### WORK REQUEST:
What is needed is an exact copy of the data that follows.

======== GIVEN ENTRIES ========

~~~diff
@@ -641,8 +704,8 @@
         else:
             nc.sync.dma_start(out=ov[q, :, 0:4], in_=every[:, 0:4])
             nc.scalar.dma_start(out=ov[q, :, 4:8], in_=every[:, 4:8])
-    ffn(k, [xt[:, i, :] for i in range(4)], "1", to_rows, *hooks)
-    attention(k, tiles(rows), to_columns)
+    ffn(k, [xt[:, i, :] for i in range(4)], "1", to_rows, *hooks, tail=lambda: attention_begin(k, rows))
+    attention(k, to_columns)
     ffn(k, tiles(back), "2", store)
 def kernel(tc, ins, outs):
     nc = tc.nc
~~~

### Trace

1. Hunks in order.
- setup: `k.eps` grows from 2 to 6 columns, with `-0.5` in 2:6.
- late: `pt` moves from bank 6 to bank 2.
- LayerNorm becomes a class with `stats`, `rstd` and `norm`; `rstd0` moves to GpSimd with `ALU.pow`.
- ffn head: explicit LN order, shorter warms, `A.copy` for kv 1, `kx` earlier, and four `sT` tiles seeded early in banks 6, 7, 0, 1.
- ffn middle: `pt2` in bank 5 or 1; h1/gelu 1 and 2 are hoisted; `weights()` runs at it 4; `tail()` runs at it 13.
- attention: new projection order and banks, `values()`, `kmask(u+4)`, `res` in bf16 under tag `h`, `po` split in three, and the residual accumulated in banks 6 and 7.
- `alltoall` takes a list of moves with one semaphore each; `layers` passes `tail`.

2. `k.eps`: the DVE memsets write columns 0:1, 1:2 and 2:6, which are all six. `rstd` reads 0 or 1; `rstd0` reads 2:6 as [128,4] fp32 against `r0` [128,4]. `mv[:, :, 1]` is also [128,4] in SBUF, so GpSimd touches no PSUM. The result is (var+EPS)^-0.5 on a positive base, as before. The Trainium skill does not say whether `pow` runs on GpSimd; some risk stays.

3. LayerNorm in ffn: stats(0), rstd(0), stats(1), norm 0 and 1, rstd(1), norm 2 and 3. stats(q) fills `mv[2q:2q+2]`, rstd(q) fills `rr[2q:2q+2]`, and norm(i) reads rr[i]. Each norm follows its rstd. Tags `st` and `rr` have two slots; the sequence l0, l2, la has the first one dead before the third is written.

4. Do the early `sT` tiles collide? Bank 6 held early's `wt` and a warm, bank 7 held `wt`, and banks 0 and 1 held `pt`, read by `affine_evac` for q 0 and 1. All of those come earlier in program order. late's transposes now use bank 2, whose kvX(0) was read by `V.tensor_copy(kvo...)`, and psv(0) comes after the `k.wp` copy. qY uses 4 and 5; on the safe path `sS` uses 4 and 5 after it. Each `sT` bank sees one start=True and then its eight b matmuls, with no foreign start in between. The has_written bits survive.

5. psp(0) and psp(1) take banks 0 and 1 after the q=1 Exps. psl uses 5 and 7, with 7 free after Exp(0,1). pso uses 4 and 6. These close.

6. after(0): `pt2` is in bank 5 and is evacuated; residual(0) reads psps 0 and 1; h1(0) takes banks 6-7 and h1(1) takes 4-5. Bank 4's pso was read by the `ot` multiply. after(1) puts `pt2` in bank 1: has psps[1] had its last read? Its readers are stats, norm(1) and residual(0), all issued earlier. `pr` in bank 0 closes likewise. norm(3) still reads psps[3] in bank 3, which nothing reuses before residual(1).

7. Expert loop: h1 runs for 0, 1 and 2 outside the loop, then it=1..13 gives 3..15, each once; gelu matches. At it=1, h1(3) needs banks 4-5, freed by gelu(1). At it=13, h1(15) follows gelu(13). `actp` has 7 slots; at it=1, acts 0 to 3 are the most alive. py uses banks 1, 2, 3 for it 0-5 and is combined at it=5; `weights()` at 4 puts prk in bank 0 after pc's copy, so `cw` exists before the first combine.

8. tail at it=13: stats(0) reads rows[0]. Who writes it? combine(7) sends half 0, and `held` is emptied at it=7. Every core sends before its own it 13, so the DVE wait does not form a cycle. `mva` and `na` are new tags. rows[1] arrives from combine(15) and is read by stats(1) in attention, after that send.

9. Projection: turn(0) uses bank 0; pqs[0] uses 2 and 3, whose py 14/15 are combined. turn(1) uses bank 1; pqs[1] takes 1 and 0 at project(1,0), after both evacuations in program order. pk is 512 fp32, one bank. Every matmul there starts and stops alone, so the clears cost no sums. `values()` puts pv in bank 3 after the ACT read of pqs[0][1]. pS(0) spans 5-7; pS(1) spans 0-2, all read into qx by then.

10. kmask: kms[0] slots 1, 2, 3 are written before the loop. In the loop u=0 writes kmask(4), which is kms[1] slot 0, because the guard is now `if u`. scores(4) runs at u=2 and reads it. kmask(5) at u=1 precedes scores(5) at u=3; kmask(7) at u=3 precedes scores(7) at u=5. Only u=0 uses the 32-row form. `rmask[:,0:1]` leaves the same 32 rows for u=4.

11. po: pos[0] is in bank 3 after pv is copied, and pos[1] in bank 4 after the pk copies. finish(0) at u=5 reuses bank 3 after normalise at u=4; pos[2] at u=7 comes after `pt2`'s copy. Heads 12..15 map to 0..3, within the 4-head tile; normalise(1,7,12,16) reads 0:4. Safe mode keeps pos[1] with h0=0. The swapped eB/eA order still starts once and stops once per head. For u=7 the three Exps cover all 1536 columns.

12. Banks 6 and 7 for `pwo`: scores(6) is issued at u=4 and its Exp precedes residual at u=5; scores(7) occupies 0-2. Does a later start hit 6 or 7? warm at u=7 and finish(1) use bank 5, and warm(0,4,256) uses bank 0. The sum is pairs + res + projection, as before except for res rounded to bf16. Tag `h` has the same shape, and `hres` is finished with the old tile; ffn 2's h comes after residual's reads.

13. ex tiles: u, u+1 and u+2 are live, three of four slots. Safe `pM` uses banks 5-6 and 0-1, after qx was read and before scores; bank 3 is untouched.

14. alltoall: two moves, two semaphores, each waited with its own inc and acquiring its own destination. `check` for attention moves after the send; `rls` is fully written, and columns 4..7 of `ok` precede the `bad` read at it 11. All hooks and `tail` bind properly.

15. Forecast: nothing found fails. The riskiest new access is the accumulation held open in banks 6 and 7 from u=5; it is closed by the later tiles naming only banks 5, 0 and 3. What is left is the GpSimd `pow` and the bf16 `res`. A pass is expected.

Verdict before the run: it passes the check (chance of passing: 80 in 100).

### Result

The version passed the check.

========

### SOLUTION FOR THIS PROBLEM:
~~~diff
@@ -641,8 +704,8 @@
         else:
             nc.sync.dma_start(out=ov[q, :, 0:4], in_=every[:, 0:4])
             nc.scalar.dma_start(out=ov[q, :, 4:8], in_=every[:, 4:8])
-    ffn(k, [xt[:, i, :] for i in range(4)], "1", to_rows, *hooks)
-    attention(k, tiles(rows), to_columns)
+    ffn(k, [xt[:, i, :] for i in range(4)], "1", to_rows, *hooks, tail=lambda: attention_begin(k, rows))
+    attention(k, to_columns)
     ffn(k, tiles(back), "2", store)
 def kernel(tc, ins, outs):
     nc = tc.nc
~~~

### Trace

1. Hunks in order.
- setup: `k.eps` grows from 2 to 6 columns, with `-0.5` in 2:6.
- late: `pt` moves from bank 6 to bank 2.
- LayerNorm becomes a class with `stats`, `rstd` and `norm`; `rstd0` moves to GpSimd with `ALU.pow`.
- ffn head: explicit LN order, shorter warms, `A.copy` for kv 1, `kx` earlier, and four `sT` tiles seeded early in banks 6, 7, 0, 1.
- ffn middle: `pt2` in bank 5 or 1; h1/gelu 1 and 2 are hoisted; `weights()` runs at it 4; `tail()` runs at it 13.
- attention: new projection order and banks, `values()`, `kmask(u+4)`, `res` in bf16 under tag `h`, `po` split in three, and the residual accumulated in banks 6 and 7.
- `alltoall` takes a list of moves with one semaphore each; `layers` passes `tail`.

2. `k.eps`: the DVE memsets write columns 0:1, 1:2 and 2:6, which are all six. `rstd` reads 0 or 1; `rstd0` reads 2:6 as [128,4] fp32 against `r0` [128,4]. `mv[:, :, 1]` is also [128,4] in SBUF, so GpSimd touches no PSUM. The result is (var+EPS)^-0.5 on a positive base, as before. The Trainium skill does not say whether `pow` runs on GpSimd; some risk stays.

3. LayerNorm in ffn: stats(0), rstd(0), stats(1), norm 0 and 1, rstd(1), norm 2 and 3. stats(q) fills `mv[2q:2q+2]`, rstd(q) fills `rr[2q:2q+2]`, and norm(i) reads rr[i]. Each norm follows its rstd. Tags `st` and `rr` have two slots; the sequence l0, l2, la has the first one dead before the third is written.

4. Do the early `sT` tiles collide? Bank 6 held early's `wt` and a warm, bank 7 held `wt`, and banks 0 and 1 held `pt`, read by `affine_evac` for q 0 and 1. All of those come earlier in program order. late's transposes now use bank 2, whose kvX(0) was read by `V.tensor_copy(kvo...)`, and psv(0) comes after the `k.wp` copy. qY uses 4 and 5; on the safe path `sS` uses 4 and 5 after it. Each `sT` bank sees one start=True and then its eight b matmuls, with no foreign start in between. The has_written bits survive.

5. psp(0) and psp(1) take banks 0 and 1 after the q=1 Exps. psl uses 5 and 7, with 7 free after Exp(0,1). pso uses 4 and 6. These close.

6. after(0): `pt2` is in bank 5 and is evacuated; residual(0) reads psps 0 and 1; h1(0) takes banks 6-7 and h1(1) takes 4-5. Bank 4's pso was read by the `ot` multiply. after(1) puts `pt2` in bank 1: has psps[1] had its last read? Its readers are stats, norm(1) and residual(0), all issued earlier. `pr` in bank 0 closes likewise. norm(3) still reads psps[3] in bank 3, which nothing reuses before residual(1).

7. Expert loop: h1 runs for 0, 1 and 2 outside the loop, then it=1..13 gives 3..15, each once; gelu matches. At it=1, h1(3) needs banks 4-5, freed by gelu(1). At it=13, h1(15) follows gelu(13). `actp` has 7 slots; at it=1, acts 0 to 3 are the most alive. py uses banks 1, 2, 3 for it 0-5 and is combined at it=5; `weights()` at 4 puts prk in bank 0 after pc's copy, so `cw` exists before the first combine.

8. tail at it=13: stats(0) reads rows[0]. Who writes it? combine(7) sends half 0, and `held` is emptied at it=7. Every core sends before its own it 13, so the DVE wait does not form a cycle. `mva` and `na` are new tags. rows[1] arrives from combine(15) and is read by stats(1) in attention, after that send.

9. Projection: turn(0) uses bank 0; pqs[0] uses 2 and 3, whose py 14/15 are combined. turn(1) uses bank 1; pqs[1] takes 1 and 0 at project(1,0), after both evacuations in program order. pk is 512 fp32, one bank. Every matmul there starts and stops alone, so the clears cost no sums. `values()` puts pv in bank 3 after the ACT read of pqs[0][1]. pS(0) spans 5-7; pS(1) spans 0-2, all read into qx by then.

10. kmask: kms[0] slots 1, 2, 3 are written before the loop. In the loop u=0 writes kmask(4), which is kms[1] slot 0, because the guard is now `if u`. scores(4) runs at u=2 and reads it. kmask(5) at u=1 precedes scores(5) at u=3; kmask(7) at u=3 precedes scores(7) at u=5. Only u=0 uses the 32-row form. `rmask[:,0:1]` leaves the same 32 rows for u=4.

11. po: pos[0] is in bank 3 after pv is copied, and pos[1] in bank 4 after the pk copies. finish(0) at u=5 reuses bank 3 after normalise at u=4; pos[2] at u=7 comes after `pt2`'s copy. Heads 12..15 map to 0..3, within the 4-head tile; normalise(1,7,12,16) reads 0:4. Safe mode keeps pos[1] with h0=0. The swapped eB/eA order still starts once and stops once per head. For u=7 the three Exps cover all 1536 columns.

12. Banks 6 and 7 for `pwo`: scores(6) is issued at u=4 and its Exp precedes residual at u=5; scores(7) occupies 0-2. Does a later start hit 6 or 7? warm at u=7 and finish(1) use bank 5, and warm(0,4,256) uses bank 0. The sum is pairs + res + projection, as before except for res rounded to bf16. Tag `h` has the same shape, and `hres` is finished with the old tile; ffn 2's h comes after residual's reads.

13. ex tiles: u, u+1 and u+2 are live, three of four slots. Safe `pM` uses banks 5-6 and 0-1, after qx was read and before scores; bank 3 is untouched.

14. alltoall: two moves, two semaphores, each waited with its own inc and acquiring its own destination. `check` for attention moves after the send; `rls` is fully written, and columns 4..7 of `ok` precede the `bad` read at it 11. All hooks and `tail` bind properly.

15. Forecast: nothing found fails. The riskiest new access is the accumulation held open in banks 6 and 7 from u=5; it is closed by the later tiles naming only banks 5, 0 and 3. What is left is the GpSimd `pow` and the bf16 `res`. A pass is expected.

Verdict before the run: it passes the check (chance of passing: 80 in 100).

### Result

The version passed the check.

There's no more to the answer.